Same FLT_EVAL_METHOD, different results in GCC/Clang

Question

The following program (adapted from here ) is giving inconsistent results when compiled with GCC (4.8.2) and Clang (3.5.1). In particular, the GCC result does not change even when FLT_EVAL_METHOD does.

#include <stdio.h>
#include <float.h>

int r1;
double ten = 10.0;

int main(int c, char **v) {
  printf("FLT_EVAL_METHOD = %d\n", FLT_EVAL_METHOD);
  r1 = 0.1 == (1.0 / ten);
  printf("0.1 = %a, 1.0/ten = %a\n", 0.1, 1.0 / ten);
  printf("r1=%d\n", r1);
}

Tests:

$ gcc -std=c99 t.c && ./a.out
FLT_EVAL_METHOD = 0
0.1 = 0x1.999999999999ap-4, 1.0/ten = 0x1.999999999999ap-4
r1=1

$ gcc -std=c99 -mpfmath=387 t.c && ./a.out
FLT_EVAL_METHOD = 2
0.1 = 0x0.0000000000001p-1022, 1.0/ten = 0x0p+0
r1=1

$ clang -std=c99 t.c && ./a.out
FLT_EVAL_METHOD = 0
0.1 = 0x1.999999999999ap-4, 1.0/ten = 0x1.999999999999ap-4
r1=1

$ clang -std=c99 -mfpmath=387 -mno-sse t.c && ./a.out
FLT_EVAL_METHOD = 2
0.1 = 0x0.07fff00000001p-1022, 1.0/ten = 0x0p+0
r1=0

Note that, according to this blog post , GCC 4.4.3 used to output 0 instead of 1 in the second test.

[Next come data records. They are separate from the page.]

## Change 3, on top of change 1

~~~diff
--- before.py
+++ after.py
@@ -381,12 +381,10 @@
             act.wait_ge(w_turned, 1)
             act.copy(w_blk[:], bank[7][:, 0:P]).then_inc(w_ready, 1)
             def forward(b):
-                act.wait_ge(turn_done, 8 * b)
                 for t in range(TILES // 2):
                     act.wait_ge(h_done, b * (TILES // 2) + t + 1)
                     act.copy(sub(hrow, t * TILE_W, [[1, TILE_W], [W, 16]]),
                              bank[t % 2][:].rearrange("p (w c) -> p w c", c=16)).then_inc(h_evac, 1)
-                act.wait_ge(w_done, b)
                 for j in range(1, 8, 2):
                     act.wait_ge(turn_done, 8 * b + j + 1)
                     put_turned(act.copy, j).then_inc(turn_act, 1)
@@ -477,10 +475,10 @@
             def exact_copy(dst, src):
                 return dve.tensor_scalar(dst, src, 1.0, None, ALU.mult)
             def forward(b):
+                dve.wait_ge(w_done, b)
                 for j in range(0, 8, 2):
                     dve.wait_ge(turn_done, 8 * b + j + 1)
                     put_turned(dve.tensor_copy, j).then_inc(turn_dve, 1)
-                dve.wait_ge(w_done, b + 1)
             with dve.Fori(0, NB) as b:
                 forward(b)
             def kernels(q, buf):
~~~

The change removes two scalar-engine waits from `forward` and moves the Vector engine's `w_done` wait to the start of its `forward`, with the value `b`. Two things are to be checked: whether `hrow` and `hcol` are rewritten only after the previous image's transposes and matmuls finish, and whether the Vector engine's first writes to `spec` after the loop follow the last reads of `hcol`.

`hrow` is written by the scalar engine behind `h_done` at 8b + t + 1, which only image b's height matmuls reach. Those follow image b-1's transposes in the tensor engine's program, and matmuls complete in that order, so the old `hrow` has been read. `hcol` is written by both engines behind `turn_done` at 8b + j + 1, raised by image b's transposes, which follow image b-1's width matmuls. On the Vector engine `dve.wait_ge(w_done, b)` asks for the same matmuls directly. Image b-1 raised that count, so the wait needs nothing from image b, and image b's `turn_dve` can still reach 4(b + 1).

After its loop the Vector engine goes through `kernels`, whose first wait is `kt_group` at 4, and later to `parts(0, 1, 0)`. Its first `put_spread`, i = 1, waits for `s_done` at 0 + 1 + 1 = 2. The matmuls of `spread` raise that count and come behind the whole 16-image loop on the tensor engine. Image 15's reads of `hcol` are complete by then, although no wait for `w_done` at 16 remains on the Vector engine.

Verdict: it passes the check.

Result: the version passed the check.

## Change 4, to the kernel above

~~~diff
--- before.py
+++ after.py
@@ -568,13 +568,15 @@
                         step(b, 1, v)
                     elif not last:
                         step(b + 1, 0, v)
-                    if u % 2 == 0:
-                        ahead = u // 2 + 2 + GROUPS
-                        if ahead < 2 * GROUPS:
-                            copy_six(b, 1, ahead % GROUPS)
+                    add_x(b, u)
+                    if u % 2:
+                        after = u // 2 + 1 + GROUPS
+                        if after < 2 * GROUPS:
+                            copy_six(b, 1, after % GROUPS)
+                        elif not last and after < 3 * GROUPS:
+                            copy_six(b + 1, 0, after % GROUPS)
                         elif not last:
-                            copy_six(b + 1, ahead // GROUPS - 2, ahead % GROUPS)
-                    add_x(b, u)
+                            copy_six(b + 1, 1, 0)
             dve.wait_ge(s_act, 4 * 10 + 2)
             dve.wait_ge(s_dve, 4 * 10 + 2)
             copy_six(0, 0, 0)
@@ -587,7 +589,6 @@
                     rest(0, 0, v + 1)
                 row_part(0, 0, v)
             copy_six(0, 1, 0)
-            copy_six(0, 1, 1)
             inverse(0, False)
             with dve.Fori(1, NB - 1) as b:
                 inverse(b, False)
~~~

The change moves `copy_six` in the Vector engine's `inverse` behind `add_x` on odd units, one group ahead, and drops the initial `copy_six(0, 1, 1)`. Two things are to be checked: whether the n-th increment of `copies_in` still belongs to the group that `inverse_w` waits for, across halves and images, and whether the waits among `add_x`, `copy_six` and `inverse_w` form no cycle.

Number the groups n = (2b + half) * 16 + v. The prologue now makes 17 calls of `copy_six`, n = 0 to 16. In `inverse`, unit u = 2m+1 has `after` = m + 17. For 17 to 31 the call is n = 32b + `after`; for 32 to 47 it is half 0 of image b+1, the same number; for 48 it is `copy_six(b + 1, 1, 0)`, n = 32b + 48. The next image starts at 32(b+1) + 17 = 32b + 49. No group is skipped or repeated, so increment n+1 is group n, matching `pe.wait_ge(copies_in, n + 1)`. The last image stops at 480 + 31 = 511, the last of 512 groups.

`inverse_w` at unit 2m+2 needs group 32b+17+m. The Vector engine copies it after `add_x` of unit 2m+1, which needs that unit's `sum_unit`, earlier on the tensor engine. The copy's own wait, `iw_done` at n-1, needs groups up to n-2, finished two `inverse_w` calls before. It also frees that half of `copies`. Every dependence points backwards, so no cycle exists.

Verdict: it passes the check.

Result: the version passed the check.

A possibly related question indicates that a bug has been corrected in GCC 4.6, which might explain why GCC's result is different.

I would like to confirm if any of these results would be incorrect, or if some subtle evaluation steps (eg a new preprocessor optimization) would justify the difference between these compilers.

Answer 1

This answer is about something that you should resolve before you go further, because it is going to make reasoning about what happens much harder otherwise:

Surely printing 0.1 = 0x0.07fff00000001p-1022 or 0.1 = 0x0.0000000000001p-1022 can only be a bug on your compilation platform caused by ABI mismatch when using -mfpmath=387 . None of these values can be excused by excess precision.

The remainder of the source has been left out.